Economy | Europe
Climate Record: Goldman Sachs Projects Eurozone Inflation to Peak at 3.2% in Q2 2026
Goldman Sachs' latest eurozone inflation forecast — with Q2 2026 headline inflation peaking at 3.2% — represents a dramatic revision driven entirely by Iran war energy costs.
Goldman's Inflation Shock: 3.2% Eurozone CPI by Q2 — A Path Nobody Planned For
Goldman Sachs' publication of dramatically revised eurozone inflation forecasts on March 22, 2026 represented a watershed moment in the economic assessment of the Iran war's European impact. The bank now projects eurozone headline inflation averaging 2.9 percent across 2026 and peaking at 3.2 percent in the second quarter — a path that Goldman economist Katya Vashkinskaya described as one that would have been considered a tail risk at the start of the year, before the US-Israeli military campaign against Iran began on February 28.
The revision is driven almost entirely by a single variable: the energy price component of the inflation basket. Goldman projects European headline inflation jumping to 2.7 percent year-on-year in March, up sharply from 1.89 percent in February — a move driven by the energy component swinging from minus 3.1 percent to plus 5.9 percent in a single month. This is the mechanical consequence of oil and gas prices rising 30-70 percent from their recent levels, translated through the energy component weightings of European consumer price indices into the headline figures that ECB policymakers, bond investors, and households track.

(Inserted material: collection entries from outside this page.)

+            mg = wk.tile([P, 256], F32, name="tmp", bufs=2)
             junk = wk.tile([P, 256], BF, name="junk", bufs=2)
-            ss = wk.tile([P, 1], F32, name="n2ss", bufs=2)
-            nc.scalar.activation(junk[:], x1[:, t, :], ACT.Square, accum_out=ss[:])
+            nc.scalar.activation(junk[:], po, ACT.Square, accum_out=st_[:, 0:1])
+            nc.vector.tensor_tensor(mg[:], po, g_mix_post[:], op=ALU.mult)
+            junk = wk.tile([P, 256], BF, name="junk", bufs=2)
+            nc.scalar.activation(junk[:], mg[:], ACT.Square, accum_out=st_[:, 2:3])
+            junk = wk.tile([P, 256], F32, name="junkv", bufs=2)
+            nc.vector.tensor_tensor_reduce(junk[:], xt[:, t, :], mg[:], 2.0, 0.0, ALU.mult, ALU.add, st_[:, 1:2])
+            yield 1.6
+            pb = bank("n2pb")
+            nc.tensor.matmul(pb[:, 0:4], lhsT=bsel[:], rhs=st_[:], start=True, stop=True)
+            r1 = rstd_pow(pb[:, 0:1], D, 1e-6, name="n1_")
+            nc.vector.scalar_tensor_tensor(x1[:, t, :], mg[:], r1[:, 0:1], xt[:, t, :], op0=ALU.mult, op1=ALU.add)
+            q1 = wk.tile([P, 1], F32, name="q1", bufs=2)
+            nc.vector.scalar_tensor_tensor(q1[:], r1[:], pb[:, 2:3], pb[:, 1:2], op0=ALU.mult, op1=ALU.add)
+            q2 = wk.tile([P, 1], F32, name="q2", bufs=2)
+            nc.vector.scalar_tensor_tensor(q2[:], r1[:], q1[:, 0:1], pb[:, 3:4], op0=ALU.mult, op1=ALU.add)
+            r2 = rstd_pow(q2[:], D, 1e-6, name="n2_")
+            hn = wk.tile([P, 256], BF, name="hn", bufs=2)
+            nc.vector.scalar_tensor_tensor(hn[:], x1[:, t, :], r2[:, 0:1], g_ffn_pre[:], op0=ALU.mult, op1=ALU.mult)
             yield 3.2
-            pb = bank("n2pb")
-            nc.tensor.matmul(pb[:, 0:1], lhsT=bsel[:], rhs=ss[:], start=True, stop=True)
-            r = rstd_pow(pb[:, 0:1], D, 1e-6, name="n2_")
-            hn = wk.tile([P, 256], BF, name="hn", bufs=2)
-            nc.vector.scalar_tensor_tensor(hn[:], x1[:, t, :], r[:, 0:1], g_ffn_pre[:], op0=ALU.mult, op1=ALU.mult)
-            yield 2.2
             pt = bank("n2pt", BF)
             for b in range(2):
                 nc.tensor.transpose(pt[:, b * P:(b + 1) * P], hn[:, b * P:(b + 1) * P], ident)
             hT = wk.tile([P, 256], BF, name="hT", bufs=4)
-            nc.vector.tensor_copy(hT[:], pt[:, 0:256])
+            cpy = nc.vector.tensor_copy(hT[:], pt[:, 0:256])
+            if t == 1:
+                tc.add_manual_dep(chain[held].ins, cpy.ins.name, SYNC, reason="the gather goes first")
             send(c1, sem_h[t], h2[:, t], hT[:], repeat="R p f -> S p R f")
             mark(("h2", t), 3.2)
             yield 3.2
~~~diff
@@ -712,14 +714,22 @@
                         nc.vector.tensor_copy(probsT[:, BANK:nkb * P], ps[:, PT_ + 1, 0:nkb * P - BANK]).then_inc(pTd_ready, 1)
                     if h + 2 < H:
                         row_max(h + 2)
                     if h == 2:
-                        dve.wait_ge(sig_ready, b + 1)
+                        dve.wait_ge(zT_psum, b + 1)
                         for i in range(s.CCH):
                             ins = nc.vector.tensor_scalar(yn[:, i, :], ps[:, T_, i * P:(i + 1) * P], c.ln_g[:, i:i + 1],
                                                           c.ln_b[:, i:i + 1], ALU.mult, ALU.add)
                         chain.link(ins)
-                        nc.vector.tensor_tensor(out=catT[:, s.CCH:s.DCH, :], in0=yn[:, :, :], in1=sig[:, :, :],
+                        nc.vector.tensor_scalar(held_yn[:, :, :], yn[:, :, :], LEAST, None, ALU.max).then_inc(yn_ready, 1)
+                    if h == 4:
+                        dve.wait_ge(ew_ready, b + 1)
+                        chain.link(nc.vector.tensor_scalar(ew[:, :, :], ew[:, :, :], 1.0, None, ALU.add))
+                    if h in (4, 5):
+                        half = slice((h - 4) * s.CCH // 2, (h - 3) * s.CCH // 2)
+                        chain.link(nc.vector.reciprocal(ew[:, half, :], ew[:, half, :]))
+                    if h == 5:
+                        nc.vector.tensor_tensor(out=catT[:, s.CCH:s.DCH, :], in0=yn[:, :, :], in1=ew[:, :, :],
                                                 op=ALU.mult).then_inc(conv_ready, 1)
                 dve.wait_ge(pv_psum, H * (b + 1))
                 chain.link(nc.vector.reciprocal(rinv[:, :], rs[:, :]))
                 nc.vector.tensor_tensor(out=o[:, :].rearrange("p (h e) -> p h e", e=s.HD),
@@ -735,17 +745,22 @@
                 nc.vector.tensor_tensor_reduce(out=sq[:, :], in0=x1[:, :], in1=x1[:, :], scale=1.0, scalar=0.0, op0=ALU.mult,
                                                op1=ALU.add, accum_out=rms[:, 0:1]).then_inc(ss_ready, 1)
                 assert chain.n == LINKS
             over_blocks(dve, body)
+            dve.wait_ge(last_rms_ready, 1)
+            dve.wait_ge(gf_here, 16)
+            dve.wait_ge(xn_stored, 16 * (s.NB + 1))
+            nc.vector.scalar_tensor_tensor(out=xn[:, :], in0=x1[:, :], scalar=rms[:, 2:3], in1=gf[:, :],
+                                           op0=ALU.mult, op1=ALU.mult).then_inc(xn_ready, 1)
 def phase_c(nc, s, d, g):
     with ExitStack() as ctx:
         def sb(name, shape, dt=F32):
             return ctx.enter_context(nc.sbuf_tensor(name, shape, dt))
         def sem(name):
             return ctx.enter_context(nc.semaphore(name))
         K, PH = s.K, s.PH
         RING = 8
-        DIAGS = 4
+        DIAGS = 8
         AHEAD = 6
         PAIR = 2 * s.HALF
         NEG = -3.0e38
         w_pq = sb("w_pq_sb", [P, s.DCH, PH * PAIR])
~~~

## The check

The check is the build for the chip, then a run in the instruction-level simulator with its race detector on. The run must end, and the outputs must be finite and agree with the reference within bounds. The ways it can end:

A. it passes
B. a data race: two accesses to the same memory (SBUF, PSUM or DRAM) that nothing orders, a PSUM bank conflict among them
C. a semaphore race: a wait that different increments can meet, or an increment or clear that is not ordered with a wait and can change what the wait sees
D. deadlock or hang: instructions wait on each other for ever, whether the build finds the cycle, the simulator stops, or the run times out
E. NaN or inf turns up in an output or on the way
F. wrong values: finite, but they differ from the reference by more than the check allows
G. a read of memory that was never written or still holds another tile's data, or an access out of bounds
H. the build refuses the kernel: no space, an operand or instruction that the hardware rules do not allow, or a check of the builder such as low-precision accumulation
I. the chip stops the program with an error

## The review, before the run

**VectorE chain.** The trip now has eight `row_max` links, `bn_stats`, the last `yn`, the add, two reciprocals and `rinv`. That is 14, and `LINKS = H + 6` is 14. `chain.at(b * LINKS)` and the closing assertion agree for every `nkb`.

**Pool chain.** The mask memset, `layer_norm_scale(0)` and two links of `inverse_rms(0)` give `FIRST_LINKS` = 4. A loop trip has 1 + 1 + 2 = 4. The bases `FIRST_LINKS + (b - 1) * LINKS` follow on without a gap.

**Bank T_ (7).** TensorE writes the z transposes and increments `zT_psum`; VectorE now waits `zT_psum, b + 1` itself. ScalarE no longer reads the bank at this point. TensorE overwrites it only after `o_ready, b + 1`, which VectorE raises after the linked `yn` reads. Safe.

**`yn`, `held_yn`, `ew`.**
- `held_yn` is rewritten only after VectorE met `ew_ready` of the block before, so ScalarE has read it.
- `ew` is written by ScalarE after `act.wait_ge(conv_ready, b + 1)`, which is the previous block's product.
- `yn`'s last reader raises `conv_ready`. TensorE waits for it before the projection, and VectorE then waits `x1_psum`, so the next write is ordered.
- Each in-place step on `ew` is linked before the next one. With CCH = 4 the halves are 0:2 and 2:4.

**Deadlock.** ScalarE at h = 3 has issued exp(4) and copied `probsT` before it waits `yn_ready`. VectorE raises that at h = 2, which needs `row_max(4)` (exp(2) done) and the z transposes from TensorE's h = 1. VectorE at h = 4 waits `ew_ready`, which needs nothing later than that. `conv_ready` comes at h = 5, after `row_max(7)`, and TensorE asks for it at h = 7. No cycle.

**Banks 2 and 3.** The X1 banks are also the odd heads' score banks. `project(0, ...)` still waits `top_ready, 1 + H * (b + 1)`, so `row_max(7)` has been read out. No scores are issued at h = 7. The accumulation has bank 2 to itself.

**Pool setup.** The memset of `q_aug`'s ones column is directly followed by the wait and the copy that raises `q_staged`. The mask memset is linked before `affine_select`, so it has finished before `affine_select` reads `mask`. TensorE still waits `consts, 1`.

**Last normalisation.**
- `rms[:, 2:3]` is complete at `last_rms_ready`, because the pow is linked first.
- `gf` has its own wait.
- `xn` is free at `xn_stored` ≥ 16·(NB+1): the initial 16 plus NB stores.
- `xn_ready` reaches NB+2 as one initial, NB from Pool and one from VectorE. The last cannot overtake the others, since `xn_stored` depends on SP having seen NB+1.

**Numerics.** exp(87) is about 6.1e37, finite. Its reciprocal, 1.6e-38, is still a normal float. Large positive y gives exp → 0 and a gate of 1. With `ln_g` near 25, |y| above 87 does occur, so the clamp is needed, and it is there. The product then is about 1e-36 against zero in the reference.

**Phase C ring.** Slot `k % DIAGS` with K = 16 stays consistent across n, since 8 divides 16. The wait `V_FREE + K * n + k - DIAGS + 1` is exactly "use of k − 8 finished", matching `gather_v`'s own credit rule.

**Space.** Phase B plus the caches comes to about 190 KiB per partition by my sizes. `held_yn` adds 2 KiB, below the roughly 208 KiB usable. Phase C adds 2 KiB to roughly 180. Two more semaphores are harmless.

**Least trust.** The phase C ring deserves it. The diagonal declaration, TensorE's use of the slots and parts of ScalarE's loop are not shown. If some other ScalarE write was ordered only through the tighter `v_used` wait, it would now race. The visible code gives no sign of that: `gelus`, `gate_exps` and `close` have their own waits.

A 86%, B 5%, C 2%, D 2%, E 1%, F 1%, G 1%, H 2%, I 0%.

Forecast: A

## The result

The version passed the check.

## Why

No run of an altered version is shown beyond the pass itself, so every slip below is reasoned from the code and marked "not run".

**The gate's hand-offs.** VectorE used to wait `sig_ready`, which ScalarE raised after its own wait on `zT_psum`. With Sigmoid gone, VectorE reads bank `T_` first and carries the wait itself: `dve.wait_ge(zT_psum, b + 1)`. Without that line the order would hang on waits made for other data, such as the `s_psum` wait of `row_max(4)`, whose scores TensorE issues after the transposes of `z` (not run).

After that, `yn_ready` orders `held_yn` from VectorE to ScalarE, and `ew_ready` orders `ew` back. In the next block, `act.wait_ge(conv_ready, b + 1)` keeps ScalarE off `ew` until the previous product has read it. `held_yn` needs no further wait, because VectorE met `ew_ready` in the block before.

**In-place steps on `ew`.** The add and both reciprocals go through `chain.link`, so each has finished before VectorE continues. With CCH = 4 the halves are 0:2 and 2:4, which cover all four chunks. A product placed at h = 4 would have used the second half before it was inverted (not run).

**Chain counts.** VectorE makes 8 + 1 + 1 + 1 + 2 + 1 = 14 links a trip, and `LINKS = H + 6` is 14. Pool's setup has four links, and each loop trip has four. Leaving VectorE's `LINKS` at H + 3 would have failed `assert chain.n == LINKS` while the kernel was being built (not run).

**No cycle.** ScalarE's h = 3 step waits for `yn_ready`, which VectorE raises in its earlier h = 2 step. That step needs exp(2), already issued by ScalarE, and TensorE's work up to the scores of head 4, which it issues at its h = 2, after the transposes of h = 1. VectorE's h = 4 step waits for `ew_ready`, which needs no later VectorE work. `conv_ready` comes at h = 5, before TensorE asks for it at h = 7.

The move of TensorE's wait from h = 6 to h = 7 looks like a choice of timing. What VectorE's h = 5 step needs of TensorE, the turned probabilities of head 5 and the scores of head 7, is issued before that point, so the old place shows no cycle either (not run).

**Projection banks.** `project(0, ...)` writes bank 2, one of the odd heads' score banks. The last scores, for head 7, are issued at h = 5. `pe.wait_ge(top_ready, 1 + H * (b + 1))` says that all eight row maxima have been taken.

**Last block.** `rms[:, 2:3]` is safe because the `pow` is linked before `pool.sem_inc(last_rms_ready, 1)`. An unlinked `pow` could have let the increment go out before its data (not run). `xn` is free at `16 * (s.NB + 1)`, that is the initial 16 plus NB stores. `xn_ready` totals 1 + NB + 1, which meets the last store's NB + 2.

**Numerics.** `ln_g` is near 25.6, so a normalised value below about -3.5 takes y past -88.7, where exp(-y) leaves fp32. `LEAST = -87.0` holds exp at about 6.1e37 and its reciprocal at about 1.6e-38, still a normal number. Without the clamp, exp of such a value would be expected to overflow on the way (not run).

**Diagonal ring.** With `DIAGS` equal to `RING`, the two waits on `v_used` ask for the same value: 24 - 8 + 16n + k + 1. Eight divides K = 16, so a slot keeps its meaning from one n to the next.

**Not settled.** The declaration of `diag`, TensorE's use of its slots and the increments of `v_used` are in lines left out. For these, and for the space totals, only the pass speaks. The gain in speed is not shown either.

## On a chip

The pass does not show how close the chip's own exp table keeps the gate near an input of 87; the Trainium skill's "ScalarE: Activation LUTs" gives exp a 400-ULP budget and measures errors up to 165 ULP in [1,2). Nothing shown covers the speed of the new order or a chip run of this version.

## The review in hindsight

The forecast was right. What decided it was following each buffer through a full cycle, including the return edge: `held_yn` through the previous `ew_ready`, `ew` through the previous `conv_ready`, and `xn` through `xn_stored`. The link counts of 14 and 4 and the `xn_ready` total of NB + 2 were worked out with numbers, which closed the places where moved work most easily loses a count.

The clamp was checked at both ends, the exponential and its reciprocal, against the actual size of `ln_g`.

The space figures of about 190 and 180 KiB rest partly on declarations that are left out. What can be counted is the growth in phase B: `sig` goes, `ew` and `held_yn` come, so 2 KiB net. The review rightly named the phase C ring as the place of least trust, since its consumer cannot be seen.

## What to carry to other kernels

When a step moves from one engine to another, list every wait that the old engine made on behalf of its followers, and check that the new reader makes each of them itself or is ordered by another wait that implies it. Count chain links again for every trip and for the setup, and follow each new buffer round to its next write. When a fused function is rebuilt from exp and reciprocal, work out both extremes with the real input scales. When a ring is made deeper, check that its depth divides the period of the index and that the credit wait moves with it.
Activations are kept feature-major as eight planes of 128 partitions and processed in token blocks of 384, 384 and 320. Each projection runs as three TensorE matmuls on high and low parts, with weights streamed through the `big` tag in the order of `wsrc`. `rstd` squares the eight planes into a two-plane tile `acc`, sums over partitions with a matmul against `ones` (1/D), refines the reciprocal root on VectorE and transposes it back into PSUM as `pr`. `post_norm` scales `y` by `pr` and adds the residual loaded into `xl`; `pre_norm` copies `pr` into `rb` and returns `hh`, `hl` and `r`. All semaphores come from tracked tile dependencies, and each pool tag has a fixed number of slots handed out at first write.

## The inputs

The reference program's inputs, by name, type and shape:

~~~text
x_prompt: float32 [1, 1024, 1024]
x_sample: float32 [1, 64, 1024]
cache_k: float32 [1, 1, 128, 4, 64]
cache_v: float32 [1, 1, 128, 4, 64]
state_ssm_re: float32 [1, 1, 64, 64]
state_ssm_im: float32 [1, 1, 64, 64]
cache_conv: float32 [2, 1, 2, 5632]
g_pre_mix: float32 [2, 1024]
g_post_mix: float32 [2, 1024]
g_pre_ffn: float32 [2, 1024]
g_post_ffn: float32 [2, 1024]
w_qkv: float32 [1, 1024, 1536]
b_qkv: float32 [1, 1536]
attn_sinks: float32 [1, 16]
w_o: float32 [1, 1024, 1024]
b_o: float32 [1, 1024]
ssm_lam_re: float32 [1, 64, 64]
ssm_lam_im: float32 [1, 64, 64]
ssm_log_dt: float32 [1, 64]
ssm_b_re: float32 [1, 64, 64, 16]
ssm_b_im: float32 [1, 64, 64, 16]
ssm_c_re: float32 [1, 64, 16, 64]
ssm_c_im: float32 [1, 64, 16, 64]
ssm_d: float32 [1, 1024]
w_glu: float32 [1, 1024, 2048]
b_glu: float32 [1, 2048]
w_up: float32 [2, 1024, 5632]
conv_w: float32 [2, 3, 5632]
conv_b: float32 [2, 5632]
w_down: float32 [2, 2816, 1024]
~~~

The implications for European monetary policy are severe. The ECB had been methodically reducing interest rates throughout 2025 and early 2026, bringing the deposit rate down toward what economists consider the neutral rate — the level that neither stimulates nor restricts economic activity. That process has been forcibly interrupted. With inflation now projected to accelerate materially above target through the middle of the year, the ECB faces the choice between accepting temporarily elevated inflation — justifying inaction on the grounds that the shock is supply-side and transient — or raising rates to signal that it will not allow the energy shock to become entrenched in wage and price-setting behaviour.